*What to produce*:
From the listing below, return each line that includes "POOLq".
** Opening Data to use block **
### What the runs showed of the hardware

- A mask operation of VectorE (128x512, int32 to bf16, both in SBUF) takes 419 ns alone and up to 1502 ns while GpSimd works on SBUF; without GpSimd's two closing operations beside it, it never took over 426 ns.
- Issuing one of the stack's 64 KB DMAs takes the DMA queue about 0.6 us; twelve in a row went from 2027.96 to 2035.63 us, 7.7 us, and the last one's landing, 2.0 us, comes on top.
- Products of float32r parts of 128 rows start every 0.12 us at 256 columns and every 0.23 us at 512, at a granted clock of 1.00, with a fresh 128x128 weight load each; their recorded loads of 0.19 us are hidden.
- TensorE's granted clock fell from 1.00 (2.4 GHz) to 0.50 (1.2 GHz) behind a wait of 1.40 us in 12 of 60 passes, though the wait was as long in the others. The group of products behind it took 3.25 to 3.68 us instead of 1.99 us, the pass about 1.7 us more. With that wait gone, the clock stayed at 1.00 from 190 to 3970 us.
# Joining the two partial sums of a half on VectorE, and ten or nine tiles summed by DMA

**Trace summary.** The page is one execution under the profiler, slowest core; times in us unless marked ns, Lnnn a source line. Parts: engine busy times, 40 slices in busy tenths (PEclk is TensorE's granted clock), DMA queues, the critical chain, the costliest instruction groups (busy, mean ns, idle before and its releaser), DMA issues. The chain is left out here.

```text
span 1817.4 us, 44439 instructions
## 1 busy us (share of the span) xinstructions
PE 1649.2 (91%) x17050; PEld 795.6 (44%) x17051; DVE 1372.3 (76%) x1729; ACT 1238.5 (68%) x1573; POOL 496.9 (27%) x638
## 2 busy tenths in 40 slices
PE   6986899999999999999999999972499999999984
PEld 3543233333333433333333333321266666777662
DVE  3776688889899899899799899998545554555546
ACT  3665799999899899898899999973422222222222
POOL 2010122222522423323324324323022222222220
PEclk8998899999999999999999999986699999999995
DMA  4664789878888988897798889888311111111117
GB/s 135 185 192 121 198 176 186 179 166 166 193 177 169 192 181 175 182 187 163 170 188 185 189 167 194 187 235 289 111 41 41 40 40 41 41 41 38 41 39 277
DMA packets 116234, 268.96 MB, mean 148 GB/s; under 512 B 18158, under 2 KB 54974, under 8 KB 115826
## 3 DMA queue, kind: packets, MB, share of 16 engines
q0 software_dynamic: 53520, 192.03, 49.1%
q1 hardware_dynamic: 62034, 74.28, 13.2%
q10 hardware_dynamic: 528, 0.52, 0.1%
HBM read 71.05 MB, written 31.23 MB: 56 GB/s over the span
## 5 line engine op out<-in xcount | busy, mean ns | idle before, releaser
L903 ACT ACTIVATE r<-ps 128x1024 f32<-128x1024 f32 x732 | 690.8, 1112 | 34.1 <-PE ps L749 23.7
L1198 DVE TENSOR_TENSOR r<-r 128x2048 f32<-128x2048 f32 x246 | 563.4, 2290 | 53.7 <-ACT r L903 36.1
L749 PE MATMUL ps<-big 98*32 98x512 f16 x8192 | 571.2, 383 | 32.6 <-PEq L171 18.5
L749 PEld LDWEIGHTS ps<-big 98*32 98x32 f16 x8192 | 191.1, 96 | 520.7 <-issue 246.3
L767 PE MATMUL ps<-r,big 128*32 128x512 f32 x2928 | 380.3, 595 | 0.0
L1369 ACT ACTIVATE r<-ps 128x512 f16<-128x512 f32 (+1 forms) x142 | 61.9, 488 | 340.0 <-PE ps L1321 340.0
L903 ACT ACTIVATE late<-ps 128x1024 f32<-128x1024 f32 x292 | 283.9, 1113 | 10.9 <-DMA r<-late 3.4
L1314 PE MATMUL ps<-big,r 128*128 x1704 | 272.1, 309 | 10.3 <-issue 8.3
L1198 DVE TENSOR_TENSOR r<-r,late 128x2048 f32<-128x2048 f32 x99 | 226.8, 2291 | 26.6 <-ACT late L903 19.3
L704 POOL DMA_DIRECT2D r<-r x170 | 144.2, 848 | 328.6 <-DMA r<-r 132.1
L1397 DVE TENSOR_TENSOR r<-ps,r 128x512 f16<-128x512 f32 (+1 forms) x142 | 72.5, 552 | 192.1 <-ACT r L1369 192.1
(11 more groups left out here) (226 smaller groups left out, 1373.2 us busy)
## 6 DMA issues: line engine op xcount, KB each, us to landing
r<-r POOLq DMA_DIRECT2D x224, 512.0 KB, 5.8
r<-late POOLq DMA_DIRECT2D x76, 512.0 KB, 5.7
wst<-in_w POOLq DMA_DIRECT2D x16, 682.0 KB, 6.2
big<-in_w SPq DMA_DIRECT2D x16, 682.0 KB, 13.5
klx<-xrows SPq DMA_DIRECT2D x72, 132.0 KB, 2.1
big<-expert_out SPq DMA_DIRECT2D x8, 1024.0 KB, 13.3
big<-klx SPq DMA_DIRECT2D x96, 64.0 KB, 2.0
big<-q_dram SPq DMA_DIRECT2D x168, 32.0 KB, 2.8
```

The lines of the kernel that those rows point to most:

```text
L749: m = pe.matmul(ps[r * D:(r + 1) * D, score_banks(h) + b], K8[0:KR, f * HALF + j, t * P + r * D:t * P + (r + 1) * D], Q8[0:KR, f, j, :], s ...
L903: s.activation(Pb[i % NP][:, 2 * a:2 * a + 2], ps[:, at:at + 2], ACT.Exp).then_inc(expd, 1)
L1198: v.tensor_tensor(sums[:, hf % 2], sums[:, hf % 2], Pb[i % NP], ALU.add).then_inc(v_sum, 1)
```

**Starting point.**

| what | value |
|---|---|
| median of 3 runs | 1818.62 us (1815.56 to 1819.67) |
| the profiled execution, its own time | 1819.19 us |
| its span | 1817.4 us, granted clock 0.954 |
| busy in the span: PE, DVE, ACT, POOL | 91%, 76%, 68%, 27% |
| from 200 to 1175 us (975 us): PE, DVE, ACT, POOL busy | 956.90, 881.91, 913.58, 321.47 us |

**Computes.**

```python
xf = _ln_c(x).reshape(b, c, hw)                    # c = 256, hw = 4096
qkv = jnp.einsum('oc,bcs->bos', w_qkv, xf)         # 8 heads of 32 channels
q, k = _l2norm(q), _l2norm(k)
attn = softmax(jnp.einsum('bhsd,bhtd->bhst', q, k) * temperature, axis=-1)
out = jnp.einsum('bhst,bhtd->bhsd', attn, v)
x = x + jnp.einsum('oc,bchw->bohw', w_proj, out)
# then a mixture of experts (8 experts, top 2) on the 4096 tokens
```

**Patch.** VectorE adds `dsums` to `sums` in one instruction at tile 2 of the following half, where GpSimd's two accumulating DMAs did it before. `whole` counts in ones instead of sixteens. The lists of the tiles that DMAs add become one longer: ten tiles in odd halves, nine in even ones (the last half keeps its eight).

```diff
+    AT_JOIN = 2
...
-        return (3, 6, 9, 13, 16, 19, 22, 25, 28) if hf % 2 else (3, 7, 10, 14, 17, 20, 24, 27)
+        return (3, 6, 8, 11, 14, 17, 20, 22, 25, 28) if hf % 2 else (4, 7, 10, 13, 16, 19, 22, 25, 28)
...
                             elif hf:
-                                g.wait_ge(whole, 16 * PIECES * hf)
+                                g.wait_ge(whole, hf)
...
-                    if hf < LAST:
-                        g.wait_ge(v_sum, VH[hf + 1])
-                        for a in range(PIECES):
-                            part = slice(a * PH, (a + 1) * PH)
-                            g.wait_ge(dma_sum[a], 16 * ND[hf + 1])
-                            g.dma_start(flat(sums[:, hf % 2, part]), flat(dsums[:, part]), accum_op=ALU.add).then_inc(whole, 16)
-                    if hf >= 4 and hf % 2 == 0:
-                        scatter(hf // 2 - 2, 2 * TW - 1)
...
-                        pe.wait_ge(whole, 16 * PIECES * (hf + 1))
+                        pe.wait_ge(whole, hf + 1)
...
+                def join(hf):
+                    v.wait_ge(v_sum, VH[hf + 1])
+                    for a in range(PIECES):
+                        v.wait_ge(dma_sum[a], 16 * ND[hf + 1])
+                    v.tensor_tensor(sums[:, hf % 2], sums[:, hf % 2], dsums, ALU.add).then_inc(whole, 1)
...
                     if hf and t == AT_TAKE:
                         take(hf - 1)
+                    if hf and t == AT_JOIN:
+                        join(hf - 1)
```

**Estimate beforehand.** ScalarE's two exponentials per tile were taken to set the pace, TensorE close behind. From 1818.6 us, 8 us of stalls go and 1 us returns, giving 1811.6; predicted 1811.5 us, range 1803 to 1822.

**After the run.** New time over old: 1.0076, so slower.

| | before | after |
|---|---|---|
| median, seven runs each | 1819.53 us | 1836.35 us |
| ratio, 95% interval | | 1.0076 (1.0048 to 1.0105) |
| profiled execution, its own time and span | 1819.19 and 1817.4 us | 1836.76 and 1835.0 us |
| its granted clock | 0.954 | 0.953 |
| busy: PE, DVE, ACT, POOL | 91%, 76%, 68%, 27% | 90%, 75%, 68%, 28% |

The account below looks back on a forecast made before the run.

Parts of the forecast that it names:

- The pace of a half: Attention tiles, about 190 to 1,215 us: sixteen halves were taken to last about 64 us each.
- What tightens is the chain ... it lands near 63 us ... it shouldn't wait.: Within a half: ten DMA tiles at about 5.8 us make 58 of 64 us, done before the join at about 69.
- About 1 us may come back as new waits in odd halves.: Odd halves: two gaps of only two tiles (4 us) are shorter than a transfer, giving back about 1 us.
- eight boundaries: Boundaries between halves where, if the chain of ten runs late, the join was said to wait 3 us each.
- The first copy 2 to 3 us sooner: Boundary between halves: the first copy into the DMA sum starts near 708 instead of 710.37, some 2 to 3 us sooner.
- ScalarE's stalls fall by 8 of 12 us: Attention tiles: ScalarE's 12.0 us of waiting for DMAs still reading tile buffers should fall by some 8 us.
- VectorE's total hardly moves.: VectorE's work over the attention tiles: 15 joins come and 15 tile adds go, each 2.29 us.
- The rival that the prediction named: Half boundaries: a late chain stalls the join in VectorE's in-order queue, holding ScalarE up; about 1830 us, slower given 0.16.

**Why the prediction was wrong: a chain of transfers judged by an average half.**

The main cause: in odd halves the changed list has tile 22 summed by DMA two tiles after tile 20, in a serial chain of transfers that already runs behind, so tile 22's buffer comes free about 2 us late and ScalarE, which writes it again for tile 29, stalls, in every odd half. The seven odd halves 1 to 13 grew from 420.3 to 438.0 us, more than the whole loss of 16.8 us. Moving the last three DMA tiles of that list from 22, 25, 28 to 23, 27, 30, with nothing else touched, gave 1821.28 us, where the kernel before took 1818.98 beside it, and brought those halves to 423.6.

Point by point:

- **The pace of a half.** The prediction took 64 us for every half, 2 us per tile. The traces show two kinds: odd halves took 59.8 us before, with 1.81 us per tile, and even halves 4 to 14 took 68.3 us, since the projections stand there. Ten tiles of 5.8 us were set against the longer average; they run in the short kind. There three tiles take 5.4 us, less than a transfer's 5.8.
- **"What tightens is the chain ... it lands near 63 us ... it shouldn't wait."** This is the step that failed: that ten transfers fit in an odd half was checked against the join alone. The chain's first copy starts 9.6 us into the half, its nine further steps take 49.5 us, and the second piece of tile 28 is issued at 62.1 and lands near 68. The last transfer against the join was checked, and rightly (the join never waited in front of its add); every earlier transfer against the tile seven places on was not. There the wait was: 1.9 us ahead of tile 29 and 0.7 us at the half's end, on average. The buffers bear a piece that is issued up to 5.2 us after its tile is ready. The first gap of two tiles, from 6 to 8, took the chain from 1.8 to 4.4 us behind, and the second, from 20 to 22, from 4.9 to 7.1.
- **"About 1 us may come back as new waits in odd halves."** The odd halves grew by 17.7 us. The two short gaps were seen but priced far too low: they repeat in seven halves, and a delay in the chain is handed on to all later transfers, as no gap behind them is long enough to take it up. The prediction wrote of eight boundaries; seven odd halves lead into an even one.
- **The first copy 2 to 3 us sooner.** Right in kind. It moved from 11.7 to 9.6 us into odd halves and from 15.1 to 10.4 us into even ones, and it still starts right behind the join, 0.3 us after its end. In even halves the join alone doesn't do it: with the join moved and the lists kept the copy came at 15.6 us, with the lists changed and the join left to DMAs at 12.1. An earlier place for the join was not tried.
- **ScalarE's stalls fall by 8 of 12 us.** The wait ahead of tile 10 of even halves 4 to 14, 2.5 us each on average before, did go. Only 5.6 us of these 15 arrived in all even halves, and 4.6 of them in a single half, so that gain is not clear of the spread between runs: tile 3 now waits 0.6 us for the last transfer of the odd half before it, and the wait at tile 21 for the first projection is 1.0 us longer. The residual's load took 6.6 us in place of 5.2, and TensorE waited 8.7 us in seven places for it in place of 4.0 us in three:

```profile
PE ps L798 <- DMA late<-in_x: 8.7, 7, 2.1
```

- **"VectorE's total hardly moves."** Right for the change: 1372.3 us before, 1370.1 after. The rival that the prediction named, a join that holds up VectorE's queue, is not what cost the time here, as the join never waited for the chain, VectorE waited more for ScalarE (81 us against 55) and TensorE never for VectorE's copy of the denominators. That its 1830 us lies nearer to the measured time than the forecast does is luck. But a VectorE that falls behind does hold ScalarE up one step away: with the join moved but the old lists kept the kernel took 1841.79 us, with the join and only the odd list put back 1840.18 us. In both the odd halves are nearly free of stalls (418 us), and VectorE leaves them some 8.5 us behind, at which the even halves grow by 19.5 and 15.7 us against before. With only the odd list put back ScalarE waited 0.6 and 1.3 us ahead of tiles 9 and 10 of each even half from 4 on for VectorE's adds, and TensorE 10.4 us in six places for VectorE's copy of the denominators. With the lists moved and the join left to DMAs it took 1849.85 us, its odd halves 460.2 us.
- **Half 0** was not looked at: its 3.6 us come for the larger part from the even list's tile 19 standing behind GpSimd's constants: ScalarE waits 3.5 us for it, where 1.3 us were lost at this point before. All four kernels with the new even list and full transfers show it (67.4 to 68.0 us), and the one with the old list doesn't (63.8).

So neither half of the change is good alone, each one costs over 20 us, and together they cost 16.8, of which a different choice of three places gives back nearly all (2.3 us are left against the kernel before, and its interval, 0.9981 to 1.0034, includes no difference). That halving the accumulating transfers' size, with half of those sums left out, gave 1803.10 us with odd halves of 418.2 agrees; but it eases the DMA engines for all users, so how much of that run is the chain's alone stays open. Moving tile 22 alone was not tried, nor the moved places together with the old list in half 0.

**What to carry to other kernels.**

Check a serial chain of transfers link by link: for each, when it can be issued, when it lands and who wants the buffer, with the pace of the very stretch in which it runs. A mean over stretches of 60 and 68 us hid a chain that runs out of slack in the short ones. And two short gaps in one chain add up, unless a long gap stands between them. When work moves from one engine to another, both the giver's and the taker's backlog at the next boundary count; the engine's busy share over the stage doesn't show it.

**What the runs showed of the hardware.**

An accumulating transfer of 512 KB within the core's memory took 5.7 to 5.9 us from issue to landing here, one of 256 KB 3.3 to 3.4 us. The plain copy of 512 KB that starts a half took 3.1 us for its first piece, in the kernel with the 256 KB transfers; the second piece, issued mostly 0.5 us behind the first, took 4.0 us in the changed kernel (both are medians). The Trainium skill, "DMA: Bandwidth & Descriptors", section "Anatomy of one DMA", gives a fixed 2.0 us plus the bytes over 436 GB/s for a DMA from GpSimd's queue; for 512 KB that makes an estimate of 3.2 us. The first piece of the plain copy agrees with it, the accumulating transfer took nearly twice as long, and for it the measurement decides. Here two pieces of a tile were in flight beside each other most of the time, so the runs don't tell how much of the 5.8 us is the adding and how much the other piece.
** Closing Data to use block **
*Expected output*:
r<-r POOLq DMA_DIRECT2D x224, 512.0 KB, 5.8
r<-late POOLq DMA_DIRECT2D x76, 512.0 KB, 5.7
wst<-in_w POOLq DMA_DIRECT2D x16, 682.0 KB, 6.2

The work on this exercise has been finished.